-------- Data --------

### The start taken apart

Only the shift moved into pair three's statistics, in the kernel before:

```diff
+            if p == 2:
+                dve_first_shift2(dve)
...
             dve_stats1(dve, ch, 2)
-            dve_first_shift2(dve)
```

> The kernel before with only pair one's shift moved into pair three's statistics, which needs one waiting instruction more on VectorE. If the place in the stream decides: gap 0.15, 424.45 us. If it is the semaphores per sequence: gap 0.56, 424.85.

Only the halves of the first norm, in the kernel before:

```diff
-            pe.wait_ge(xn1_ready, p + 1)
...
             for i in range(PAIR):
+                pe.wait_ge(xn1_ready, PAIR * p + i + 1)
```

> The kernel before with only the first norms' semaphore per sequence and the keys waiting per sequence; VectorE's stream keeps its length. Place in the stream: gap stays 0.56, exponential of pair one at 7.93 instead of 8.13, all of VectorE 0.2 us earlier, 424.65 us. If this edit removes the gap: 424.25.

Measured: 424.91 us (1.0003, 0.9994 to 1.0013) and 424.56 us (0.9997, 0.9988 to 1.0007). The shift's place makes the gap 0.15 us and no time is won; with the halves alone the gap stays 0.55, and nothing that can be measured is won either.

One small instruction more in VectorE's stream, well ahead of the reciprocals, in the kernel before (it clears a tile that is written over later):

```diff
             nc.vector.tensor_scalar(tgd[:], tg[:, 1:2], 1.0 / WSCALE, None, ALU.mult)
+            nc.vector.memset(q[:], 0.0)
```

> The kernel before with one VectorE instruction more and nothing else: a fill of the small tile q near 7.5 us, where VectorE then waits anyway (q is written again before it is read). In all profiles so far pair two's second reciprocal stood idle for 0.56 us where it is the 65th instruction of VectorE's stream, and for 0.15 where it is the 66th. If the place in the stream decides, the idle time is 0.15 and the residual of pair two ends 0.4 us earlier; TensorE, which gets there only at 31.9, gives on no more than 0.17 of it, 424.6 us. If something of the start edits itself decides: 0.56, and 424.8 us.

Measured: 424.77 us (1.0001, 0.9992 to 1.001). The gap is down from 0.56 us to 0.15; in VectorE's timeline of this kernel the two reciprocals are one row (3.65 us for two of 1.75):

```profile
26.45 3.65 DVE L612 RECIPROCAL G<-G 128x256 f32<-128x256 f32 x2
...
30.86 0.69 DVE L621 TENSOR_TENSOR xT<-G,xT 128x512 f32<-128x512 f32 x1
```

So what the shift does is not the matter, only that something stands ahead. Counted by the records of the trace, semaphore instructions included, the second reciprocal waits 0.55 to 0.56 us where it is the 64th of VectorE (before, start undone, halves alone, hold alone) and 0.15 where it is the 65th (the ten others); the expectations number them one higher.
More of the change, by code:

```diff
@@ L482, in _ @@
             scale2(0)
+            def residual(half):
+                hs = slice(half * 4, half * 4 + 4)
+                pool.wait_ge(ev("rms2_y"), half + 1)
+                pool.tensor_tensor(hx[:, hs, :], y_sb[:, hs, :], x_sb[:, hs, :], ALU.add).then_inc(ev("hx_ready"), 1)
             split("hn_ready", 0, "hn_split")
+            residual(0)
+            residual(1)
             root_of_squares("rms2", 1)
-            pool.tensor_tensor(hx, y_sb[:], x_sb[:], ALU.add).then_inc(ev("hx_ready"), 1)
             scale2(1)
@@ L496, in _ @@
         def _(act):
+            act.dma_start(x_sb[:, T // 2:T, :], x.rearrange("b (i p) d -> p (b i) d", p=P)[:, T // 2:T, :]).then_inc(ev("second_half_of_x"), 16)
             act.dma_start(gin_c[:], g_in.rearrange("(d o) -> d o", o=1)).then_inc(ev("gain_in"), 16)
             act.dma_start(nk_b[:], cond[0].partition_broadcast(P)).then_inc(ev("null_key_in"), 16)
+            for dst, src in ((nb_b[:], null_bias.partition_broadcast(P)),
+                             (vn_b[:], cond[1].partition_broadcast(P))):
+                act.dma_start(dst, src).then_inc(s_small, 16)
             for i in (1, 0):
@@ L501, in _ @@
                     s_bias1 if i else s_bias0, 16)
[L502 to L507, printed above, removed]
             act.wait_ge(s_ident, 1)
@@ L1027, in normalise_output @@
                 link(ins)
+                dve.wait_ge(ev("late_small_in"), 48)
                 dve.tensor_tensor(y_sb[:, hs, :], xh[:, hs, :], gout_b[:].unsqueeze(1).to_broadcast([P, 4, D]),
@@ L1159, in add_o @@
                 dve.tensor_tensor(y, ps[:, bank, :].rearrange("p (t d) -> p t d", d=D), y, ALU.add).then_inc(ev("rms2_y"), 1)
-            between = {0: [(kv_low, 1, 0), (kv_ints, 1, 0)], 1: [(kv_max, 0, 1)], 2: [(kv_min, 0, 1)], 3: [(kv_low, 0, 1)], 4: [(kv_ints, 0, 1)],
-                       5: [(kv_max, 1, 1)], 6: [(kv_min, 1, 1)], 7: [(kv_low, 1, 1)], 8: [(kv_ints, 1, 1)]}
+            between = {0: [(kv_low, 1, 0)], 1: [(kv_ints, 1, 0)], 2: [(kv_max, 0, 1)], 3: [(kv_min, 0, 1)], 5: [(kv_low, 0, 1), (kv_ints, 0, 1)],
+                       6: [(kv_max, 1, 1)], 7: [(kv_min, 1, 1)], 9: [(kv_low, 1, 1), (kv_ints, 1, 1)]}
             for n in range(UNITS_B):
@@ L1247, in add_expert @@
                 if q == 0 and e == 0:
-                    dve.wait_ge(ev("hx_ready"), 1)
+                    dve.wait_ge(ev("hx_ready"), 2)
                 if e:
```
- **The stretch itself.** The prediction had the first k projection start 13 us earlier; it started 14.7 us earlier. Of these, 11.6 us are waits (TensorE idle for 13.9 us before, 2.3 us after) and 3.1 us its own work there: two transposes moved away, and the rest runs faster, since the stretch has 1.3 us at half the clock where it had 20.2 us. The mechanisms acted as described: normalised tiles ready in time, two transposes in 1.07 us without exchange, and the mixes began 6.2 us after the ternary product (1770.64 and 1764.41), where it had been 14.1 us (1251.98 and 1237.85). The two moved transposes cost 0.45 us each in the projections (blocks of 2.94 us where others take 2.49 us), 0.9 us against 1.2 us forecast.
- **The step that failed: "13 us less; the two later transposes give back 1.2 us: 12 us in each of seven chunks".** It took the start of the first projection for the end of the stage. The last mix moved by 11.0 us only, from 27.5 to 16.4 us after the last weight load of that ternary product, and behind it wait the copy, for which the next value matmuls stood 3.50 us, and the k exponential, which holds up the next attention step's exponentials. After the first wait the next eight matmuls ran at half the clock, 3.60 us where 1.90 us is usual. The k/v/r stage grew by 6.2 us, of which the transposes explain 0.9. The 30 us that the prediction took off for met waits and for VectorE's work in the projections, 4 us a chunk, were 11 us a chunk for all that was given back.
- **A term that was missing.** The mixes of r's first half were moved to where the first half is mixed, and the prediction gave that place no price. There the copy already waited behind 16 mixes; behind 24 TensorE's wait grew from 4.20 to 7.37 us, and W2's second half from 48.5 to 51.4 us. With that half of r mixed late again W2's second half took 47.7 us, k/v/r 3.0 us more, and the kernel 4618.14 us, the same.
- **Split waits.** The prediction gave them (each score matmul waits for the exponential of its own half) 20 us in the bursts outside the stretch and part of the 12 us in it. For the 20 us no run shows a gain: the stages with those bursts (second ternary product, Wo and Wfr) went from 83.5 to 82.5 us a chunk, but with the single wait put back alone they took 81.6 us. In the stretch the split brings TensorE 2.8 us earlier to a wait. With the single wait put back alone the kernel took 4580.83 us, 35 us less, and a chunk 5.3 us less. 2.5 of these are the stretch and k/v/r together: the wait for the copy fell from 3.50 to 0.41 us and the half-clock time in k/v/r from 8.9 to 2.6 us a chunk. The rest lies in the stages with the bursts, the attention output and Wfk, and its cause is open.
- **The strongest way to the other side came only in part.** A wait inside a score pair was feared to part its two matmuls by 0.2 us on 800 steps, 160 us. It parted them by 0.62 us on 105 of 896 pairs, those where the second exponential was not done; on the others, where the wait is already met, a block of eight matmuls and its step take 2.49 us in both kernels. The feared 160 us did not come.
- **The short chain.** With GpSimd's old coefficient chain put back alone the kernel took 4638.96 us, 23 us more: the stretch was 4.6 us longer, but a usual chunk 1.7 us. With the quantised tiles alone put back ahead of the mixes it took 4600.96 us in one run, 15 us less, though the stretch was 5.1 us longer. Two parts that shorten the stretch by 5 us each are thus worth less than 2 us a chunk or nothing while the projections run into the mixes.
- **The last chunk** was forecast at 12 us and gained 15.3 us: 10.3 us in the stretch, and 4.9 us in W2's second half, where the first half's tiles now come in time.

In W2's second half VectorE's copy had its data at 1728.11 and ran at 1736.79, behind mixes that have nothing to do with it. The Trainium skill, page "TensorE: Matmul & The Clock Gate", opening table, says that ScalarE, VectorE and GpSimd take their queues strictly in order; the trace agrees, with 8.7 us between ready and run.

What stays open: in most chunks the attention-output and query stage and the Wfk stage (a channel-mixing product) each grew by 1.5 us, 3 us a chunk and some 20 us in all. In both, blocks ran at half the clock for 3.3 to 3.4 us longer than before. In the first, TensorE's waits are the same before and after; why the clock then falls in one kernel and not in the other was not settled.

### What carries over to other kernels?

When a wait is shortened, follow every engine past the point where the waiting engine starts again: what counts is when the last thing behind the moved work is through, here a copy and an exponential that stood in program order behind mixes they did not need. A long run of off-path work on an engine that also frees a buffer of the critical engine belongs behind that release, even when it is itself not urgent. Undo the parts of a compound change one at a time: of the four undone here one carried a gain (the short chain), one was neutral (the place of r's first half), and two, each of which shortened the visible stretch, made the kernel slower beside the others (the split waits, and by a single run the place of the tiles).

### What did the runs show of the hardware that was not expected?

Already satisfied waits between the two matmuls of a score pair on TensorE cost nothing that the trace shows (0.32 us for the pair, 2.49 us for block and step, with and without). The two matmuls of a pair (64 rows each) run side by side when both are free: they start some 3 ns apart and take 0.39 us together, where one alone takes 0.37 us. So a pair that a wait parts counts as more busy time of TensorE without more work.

--------

Reproduce each line of the records in which the word "shows" appears.

- **Split waits.** The prediction gave them (each score matmul waits for the exponential of its own half) 20 us in the bursts outside the stretch and part of the 12 us in it. For the 20 us no run shows a gain: the stages with those bursts (second ternary product, Wo and Wfr) went from 83.5 to 82.5 us a chunk, but with the single wait put back alone they took 81.6 us. In the stretch the split brings TensorE 2.8 us earlier to a wait. With the single wait put back alone the kernel took 4580.83 us, 35 us less, and a chunk 5.3 us less. 2.5 of these are the stretch and k/v/r together: the wait for the copy fell from 3.50 to 0.41 us and the half-clock time in k/v/r from 8.9 to 2.6 us a chunk. The rest lies in the stages with the bursts, the attention output and Wfk, and its cause is open.
Already satisfied waits between the two matmuls of a score pair on TensorE cost nothing that the trace shows (0.32 us for the pair, 2.49 us for block and step, with and without). The two matmuls of a pair (64 rows each) run side by side when both are free: they start some 3 ns apart and take 0.39 us together, where one alone takes 0.37 us. So a pair that a wait parts counts as more busy time of TensorE without more work.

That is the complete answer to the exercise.